### Assignment:
In exact form, please repeat the records from their opening line down to the line with "L0_ffn_W2: float32 [7, 1024, 256]", including that line.

== Task material

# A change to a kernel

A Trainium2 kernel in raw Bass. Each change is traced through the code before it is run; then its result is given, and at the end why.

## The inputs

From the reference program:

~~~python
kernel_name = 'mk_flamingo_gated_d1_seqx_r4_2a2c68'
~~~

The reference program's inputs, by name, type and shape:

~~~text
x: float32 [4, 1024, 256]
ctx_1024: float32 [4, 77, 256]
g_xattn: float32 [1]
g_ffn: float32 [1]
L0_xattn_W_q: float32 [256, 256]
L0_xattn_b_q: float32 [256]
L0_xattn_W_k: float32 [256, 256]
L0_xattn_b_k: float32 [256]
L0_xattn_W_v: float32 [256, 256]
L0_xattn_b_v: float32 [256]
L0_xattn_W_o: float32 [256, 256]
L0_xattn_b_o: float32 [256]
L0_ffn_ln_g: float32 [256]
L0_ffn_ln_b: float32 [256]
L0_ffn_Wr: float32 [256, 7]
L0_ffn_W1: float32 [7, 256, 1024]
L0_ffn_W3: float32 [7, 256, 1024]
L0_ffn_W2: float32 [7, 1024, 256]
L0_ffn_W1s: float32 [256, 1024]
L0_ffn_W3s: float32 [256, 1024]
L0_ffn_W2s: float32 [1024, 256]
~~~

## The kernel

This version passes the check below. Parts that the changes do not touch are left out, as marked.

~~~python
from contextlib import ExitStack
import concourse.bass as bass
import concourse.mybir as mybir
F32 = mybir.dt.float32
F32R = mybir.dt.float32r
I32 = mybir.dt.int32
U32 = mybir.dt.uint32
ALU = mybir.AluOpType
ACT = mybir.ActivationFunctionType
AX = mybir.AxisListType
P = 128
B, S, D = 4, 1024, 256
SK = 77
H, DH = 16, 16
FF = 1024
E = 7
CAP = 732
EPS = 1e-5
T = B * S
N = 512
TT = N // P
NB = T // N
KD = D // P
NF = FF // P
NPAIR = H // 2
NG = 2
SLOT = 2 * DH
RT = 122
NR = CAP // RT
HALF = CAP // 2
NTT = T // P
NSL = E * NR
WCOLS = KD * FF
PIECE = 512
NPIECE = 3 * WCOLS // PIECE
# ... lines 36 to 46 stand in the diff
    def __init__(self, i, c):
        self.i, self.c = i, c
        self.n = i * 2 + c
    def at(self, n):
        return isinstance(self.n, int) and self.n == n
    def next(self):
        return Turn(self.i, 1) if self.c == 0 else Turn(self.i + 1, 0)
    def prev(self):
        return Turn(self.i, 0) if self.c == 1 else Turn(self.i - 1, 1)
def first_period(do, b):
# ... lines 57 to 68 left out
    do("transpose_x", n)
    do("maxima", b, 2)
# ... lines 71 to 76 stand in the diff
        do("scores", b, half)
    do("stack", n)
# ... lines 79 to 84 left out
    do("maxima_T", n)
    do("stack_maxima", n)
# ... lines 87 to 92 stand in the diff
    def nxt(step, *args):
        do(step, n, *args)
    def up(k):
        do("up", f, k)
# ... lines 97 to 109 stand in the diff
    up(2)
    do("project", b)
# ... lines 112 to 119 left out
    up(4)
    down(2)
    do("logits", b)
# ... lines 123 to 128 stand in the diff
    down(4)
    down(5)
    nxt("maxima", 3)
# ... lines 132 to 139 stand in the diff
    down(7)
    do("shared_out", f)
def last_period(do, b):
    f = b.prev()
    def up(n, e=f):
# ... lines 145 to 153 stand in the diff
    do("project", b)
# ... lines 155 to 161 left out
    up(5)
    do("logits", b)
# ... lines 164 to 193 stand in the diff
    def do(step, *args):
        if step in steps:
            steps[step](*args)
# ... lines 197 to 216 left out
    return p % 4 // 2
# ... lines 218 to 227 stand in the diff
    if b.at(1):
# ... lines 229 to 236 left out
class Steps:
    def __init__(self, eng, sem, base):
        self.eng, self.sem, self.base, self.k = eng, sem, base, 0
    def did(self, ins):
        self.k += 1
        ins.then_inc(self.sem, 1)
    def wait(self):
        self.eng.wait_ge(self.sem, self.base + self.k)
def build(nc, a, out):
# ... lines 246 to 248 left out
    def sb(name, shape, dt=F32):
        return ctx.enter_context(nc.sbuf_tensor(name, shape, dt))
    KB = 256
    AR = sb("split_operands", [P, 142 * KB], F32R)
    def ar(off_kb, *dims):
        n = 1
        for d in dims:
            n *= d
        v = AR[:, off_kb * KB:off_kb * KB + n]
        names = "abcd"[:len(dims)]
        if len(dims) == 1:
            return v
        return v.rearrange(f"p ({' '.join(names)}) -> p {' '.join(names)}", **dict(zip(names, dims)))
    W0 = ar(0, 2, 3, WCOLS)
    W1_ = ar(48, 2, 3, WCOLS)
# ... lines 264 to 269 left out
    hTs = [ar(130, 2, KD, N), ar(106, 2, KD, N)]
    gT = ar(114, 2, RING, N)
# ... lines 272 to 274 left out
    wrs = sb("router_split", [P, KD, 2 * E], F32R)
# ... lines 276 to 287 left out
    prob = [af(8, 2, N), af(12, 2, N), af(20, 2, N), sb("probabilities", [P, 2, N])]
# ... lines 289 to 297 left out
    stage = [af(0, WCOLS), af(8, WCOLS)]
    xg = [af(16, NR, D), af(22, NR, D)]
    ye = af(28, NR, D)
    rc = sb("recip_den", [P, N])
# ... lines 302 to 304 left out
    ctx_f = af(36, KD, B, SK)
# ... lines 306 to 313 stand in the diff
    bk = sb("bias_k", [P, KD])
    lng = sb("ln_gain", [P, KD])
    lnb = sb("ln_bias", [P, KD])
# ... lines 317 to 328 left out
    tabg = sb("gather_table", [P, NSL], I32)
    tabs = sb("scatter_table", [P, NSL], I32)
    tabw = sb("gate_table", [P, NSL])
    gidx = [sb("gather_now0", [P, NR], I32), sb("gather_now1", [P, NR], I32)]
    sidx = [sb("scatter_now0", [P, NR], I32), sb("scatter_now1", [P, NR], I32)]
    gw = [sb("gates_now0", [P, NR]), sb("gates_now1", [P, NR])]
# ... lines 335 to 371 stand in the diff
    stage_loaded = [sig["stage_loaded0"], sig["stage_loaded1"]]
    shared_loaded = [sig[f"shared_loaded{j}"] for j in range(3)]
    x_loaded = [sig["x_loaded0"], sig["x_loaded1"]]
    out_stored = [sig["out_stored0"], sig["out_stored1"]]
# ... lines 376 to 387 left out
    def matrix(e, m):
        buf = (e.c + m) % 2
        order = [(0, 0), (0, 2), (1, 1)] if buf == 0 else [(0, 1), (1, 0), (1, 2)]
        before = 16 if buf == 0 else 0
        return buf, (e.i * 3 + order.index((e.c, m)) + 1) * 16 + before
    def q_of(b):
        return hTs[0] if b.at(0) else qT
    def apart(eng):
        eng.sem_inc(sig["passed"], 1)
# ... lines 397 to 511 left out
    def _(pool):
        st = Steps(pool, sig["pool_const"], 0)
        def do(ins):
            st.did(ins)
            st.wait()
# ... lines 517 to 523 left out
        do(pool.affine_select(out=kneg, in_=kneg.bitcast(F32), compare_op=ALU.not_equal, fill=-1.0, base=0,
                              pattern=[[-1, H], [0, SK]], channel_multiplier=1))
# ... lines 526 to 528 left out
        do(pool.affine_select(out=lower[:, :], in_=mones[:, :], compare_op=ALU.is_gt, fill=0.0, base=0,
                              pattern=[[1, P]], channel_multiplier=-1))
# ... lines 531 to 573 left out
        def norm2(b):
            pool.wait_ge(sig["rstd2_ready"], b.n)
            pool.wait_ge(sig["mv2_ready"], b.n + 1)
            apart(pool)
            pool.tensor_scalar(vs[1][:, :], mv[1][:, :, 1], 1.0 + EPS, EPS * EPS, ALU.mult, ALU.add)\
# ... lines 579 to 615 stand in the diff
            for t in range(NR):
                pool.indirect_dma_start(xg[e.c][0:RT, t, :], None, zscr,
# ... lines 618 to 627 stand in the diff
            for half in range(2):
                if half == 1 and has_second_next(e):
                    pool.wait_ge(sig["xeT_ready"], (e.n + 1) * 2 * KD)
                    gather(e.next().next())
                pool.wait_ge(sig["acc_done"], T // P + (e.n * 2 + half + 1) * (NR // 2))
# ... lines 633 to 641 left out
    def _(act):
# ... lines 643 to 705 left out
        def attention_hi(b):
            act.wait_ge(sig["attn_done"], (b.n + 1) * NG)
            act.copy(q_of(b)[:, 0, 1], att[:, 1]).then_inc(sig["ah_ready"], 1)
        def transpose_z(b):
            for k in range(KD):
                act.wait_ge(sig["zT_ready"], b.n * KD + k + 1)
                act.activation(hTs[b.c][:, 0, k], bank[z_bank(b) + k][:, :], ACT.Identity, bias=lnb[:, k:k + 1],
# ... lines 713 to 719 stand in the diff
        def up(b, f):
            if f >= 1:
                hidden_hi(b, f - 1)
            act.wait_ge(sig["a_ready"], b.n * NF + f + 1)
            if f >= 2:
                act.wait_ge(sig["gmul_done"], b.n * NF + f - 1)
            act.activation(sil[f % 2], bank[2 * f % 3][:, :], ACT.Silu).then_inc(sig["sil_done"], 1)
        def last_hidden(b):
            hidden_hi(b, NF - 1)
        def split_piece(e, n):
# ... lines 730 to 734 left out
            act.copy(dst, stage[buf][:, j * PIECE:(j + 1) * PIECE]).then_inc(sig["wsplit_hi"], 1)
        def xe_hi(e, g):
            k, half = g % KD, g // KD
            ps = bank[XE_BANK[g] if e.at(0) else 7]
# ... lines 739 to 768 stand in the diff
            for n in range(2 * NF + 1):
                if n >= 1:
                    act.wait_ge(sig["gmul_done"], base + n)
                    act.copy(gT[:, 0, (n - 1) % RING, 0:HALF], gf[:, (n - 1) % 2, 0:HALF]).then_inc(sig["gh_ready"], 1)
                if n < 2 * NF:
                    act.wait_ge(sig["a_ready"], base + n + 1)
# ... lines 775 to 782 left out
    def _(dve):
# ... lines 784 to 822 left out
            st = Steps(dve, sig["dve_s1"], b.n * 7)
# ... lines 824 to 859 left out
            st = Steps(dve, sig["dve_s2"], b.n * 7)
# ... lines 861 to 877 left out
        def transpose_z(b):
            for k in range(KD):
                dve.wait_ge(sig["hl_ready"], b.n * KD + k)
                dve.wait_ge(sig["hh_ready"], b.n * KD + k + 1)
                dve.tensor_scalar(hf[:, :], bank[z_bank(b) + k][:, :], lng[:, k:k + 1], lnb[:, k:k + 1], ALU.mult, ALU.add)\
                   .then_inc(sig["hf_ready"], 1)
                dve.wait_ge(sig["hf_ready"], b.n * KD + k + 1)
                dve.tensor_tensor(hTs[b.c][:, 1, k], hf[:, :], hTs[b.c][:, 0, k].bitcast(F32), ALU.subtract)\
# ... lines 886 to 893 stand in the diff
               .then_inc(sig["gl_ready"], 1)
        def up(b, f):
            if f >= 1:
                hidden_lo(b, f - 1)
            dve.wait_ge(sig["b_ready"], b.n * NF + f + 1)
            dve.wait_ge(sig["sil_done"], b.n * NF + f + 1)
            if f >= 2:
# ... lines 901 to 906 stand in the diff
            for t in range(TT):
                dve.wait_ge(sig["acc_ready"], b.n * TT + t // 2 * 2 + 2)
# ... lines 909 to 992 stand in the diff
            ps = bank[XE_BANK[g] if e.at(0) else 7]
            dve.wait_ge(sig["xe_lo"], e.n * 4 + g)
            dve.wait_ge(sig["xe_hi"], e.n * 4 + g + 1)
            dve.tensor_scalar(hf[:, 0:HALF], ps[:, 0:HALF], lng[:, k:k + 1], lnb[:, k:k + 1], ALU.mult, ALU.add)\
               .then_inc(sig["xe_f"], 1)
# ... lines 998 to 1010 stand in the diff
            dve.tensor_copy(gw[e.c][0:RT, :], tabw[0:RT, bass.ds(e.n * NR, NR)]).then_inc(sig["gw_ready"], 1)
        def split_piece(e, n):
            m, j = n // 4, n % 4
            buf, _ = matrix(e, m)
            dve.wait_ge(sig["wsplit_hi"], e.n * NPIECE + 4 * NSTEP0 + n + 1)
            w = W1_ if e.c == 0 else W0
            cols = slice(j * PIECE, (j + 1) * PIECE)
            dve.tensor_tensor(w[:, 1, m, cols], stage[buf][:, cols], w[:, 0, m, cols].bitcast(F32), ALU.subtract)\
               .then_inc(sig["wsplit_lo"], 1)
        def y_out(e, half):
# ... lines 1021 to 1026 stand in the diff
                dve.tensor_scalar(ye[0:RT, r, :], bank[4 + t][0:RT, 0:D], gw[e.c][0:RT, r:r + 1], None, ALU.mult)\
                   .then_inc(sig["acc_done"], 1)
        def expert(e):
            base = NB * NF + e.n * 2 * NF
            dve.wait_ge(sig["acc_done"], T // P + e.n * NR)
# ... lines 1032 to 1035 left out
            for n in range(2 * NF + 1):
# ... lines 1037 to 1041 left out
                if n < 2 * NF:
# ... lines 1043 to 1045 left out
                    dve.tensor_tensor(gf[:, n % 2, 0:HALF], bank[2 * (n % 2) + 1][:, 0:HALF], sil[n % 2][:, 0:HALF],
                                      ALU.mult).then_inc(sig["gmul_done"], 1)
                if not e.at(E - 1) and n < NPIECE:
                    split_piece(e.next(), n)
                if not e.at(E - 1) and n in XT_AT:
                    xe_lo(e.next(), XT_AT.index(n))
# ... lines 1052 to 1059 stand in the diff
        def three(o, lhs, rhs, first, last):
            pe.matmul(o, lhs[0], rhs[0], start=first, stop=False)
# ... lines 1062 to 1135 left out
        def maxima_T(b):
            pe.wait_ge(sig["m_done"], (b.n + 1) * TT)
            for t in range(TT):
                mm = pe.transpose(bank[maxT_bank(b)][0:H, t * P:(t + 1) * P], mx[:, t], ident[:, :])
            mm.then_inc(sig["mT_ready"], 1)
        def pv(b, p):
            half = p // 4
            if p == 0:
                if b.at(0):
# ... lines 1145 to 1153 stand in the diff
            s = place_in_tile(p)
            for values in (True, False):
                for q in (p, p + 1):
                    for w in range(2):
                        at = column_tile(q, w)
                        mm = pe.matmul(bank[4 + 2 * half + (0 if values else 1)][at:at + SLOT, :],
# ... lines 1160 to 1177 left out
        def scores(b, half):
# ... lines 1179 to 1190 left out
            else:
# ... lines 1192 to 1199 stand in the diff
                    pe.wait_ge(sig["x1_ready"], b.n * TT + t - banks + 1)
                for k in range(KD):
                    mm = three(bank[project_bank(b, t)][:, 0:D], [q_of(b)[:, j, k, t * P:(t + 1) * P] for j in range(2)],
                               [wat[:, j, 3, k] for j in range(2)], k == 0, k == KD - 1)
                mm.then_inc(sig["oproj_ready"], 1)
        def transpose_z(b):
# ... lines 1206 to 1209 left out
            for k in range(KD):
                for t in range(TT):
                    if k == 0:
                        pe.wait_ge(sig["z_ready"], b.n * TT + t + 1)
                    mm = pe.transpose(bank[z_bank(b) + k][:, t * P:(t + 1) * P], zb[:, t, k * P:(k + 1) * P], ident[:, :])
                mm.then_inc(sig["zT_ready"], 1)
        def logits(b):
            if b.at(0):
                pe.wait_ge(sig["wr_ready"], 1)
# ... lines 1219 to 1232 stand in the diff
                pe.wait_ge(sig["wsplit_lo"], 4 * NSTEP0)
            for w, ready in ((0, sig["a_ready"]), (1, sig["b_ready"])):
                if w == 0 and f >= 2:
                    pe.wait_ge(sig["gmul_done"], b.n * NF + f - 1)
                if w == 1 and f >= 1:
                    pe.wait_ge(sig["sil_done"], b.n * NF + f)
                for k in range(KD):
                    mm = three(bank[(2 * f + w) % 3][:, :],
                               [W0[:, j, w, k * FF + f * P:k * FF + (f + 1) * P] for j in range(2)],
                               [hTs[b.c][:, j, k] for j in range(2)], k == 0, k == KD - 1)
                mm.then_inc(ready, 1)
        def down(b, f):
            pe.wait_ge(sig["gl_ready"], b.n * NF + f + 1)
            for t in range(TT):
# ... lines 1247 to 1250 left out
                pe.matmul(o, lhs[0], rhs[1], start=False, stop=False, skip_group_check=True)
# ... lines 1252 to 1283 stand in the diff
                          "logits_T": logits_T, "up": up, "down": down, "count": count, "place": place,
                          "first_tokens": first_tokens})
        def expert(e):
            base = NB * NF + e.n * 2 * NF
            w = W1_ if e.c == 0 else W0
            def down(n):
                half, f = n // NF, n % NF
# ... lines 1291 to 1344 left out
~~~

====

### Your response:
# A change to a kernel

A Trainium2 kernel in raw Bass. Each change is traced through the code before it is run; then its result is given, and at the end why.

## The inputs

From the reference program:

~~~python
kernel_name = 'mk_flamingo_gated_d1_seqx_r4_2a2c68'
~~~

The reference program's inputs, by name, type and shape:

~~~text
x: float32 [4, 1024, 256]
ctx_1024: float32 [4, 77, 256]
g_xattn: float32 [1]
g_ffn: float32 [1]
L0_xattn_W_q: float32 [256, 256]
L0_xattn_b_q: float32 [256]
L0_xattn_W_k: float32 [256, 256]
L0_xattn_b_k: float32 [256]
L0_xattn_W_v: float32 [256, 256]
L0_xattn_b_v: float32 [256]
L0_xattn_W_o: float32 [256, 256]
L0_xattn_b_o: float32 [256]
L0_ffn_ln_g: float32 [256]
L0_ffn_ln_b: float32 [256]
L0_ffn_Wr: float32 [256, 7]
L0_ffn_W1: float32 [7, 256, 1024]
L0_ffn_W3: float32 [7, 256, 1024]
L0_ffn_W2: float32 [7, 1024, 256]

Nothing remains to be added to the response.